L’an passé, la pneumologue bretonne a quand même trouvé le temps de bûcher sur Mediator, un crime chimiquement pur (Delcourt), une BD qui vient d’être publiée racontant, avec Eric Giacometti (journaliste, scénariste de Largo Winch) et François Duprat (illustrations), l’histoire de ce scandale sanitaire. Le but : que l’affaire du Mediator reste ancrée dans les mémoires.
Après votre livre, un film ("La Fille de Brest" d’Emmanuelle Bercot), pourquoi avoir choisi de publier cette BD ?

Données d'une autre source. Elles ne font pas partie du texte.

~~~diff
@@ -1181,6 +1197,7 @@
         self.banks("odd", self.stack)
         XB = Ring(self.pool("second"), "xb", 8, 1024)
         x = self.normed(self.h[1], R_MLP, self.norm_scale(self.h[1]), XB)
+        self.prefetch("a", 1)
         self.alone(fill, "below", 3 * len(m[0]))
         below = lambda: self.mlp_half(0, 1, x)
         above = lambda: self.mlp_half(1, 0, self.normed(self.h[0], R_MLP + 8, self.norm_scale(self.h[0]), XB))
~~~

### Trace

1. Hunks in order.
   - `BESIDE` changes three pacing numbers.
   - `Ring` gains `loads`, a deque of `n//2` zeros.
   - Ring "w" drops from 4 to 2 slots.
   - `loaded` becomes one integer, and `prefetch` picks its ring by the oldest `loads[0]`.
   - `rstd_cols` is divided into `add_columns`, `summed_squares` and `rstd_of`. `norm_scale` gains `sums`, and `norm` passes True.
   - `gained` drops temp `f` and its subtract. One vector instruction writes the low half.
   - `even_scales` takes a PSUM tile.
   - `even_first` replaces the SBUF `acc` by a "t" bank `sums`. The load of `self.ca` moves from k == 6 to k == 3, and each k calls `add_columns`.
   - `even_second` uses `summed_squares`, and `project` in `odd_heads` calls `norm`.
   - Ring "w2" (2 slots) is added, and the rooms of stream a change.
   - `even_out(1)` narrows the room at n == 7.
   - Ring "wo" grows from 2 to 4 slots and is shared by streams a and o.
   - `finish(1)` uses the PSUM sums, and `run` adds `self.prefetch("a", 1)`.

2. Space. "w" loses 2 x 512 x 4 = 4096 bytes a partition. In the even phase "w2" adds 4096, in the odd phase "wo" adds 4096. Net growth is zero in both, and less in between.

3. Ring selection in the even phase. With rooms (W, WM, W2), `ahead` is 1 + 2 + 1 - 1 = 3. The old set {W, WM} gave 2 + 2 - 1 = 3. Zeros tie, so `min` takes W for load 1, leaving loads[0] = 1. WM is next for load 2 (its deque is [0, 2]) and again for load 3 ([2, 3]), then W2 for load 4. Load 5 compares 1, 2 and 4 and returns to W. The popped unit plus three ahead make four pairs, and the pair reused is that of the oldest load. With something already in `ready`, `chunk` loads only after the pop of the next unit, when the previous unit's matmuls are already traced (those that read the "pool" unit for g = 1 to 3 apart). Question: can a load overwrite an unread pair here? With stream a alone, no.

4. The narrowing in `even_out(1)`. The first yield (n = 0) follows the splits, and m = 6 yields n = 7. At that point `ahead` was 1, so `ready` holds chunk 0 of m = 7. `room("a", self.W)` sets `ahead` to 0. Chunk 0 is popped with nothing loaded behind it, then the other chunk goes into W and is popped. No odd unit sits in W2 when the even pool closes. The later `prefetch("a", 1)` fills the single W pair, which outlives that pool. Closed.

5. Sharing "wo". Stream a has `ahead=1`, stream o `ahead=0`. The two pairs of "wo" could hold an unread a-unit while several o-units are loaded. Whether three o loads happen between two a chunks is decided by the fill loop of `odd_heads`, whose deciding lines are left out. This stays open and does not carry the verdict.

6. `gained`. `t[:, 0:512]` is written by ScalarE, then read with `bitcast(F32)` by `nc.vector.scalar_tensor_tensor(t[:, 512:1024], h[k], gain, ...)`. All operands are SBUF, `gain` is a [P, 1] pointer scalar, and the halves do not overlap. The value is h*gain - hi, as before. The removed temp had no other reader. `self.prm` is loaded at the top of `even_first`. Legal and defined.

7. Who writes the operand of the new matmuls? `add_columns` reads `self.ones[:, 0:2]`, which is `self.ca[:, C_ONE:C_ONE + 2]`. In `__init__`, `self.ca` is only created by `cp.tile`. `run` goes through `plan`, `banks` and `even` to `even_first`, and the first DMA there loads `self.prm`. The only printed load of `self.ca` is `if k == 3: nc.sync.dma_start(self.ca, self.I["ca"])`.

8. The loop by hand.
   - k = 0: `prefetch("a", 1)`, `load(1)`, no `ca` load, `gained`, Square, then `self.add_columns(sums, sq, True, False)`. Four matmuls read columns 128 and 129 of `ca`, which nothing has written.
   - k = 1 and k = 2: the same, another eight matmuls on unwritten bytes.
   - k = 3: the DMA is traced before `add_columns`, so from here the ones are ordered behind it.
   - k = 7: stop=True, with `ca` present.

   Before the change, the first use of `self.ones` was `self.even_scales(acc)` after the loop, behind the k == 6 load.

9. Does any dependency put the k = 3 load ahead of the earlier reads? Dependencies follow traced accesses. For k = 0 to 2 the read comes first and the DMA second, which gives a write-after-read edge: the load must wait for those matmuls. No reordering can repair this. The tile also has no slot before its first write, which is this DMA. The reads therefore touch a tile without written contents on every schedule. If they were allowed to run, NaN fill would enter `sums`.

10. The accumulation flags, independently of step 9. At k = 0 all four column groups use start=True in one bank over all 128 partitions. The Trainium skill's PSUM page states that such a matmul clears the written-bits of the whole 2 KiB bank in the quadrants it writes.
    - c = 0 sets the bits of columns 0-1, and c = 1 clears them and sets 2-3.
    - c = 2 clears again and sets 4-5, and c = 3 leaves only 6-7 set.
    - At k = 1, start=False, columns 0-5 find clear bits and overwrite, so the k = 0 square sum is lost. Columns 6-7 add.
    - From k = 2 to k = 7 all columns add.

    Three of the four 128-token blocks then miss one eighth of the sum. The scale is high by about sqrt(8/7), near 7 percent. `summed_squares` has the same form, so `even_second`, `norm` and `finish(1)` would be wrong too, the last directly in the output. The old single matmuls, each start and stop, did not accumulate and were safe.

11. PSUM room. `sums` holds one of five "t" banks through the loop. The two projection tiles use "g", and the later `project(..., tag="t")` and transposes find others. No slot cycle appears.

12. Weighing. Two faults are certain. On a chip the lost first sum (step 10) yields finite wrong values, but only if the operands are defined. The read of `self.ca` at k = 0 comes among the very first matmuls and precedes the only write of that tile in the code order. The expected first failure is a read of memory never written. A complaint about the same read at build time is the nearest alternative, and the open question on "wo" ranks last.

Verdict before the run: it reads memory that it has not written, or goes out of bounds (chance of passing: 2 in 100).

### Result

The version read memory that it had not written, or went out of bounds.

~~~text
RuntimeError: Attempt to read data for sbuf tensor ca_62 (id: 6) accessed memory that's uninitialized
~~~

Ça part de moi. Je connais Eric Giacometti. En tant que journaliste, il avait cherché, de son côté, à faire éclater le scandale de l’Isoméride (un autre coupe-faim commercialisé par les laboratoires Servier entre 1985 et 1997 responsable de valvulopathies, NdlR). Eric a, ensuite, suivi l’affaire du Mediator de loin et a halluciné que Servier ait osé récidiver. Il m’a un peu aidé et je l’ai rencontré en 2011. Depuis, on ne s’est pas perdus de vue. Mon mari et mes enfants lisent Largo Winch. Je l’ai appelé pour lui dire qu’il fallait qu’on publie une BD sur l’affaire, il m’a rappelé quelques jours après, car il n’a toujours pas avalé la pilule. Je trouve que le dessin de François Duprat dit beaucoup de choses.
Une autre BD bretonne a fait beaucoup parler : "Algues vertes, l'histoire interdite" de la journaliste Inès Léraud (Relire son interview ici) vendue à près de 150 000 exemplaires et publiée également chez Delcourt en 2019. Une inspiration ?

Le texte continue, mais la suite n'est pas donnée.